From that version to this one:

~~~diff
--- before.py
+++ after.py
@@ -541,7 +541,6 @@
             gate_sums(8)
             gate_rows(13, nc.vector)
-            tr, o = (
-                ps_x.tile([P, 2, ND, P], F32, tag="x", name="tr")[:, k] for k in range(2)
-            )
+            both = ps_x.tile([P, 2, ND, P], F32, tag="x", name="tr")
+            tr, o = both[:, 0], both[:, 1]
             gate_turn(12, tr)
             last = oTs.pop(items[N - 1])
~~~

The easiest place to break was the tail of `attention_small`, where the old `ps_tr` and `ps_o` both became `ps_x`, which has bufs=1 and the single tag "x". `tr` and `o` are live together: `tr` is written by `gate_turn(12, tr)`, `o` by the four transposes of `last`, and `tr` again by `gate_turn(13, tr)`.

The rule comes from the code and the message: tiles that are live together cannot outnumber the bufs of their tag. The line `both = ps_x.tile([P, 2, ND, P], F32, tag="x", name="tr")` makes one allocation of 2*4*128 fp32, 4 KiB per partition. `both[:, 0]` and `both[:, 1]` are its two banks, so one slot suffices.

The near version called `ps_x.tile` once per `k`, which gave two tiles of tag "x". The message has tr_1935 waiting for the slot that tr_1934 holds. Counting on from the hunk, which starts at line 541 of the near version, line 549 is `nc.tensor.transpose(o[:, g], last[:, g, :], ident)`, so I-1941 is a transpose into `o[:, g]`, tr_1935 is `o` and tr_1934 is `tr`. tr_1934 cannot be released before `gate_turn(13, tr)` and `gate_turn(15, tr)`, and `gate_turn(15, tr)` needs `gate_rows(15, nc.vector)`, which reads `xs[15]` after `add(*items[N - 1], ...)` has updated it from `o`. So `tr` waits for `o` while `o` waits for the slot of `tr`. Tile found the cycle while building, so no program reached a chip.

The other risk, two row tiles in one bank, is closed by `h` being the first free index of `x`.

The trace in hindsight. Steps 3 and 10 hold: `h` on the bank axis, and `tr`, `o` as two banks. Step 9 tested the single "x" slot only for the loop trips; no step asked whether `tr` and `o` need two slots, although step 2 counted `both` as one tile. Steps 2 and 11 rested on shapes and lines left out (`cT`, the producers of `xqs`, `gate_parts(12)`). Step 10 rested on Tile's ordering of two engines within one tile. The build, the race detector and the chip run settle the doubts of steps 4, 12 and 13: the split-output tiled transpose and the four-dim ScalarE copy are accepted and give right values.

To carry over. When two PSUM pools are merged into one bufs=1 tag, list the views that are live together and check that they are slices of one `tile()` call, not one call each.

### About this task
From the first line to the last, copy every record exactly.

### Answer section
From that version to this one:

~~~diff
--- before.py
+++ after.py
@@ -541,7 +541,6 @@
             gate_sums(8)
             gate_rows(13, nc.vector)
-            tr, o = (
-                ps_x.tile([P, 2, ND, P], F32, tag="x", name="tr")[:, k] for k in range(2)
-            )
+            both = ps_x.tile([P, 2, ND, P], F32, tag="x", name="tr")
+            tr, o = both[:, 0], both[:, 1]
             gate_turn(12, tr)
             last = oTs.pop(items[N - 1])
~~~

The easiest place to break was the tail of `attention_small`, where the old `ps_tr` and `ps_o` both became `ps_x`, which has bufs=1 and the single tag "x". `tr` and `o` are live together: `tr` is written by `gate_turn(12, tr)`, `o` by the four transposes of `last`, and `tr` again by `gate_turn(13, tr)`.

The rule comes from the code and the message: tiles that are live together cannot outnumber the bufs of their tag. The line `both = ps_x.tile([P, 2, ND, P], F32, tag="x", name="tr")` makes one allocation of 2*4*128 fp32, 4 KiB per partition. `both[:, 0]` and `both[:, 1]` are its two banks, so one slot suffices.

The near version called `ps_x.tile` once per `k`, which gave two tiles of tag "x". The message has tr_1935 waiting for the slot that tr_1934 holds. Counting on from the hunk, which starts at line 541 of the near version, line 549 is `nc.tensor.transpose(o[:, g], last[:, g, :], ident)`, so I-1941 is a transpose into `o[:, g]`, tr_1935 is `o` and tr_1934 is `tr`. tr_1934 cannot be released before `gate_turn(13, tr)` and `gate_turn(15, tr)`, and `gate_turn(15, tr)` needs `gate_rows(15, nc.vector)`, which reads `xs[15]` after `add(*items[N - 1], ...)` has updated it from `o`. So `tr` waits for `o` while `o` waits for the slot of `tr`. Tile found the cycle while building, so no program reached a chip.

The other risk, two row tiles in one bank, is closed by `h` being the first free index of `x`.

The trace in hindsight. Steps 3 and 10 hold: `h` on the bank axis, and `tr`, `o` as two banks. Step 9 tested the single "x" slot only for the loop trips; no step asked whether `tr` and `o` need two slots, although step 2 counted `both` as one tile. Steps 2 and 11 rested on shapes and lines left out (`cT`, the producers of `xqs`, `gate_parts(12)`). Step 10 rested on Tile's ordering of two engines within one tile. The build, the race detector and the chip run settle the doubts of steps 4, 12 and 13: the split-output tiled transpose and the four-dim ScalarE copy are accepted and give right values.

To carry over. When two PSUM pools are merged into one bufs=1 tag, list the views that are live together and check that they are slices of one `tile()` call, not one call each.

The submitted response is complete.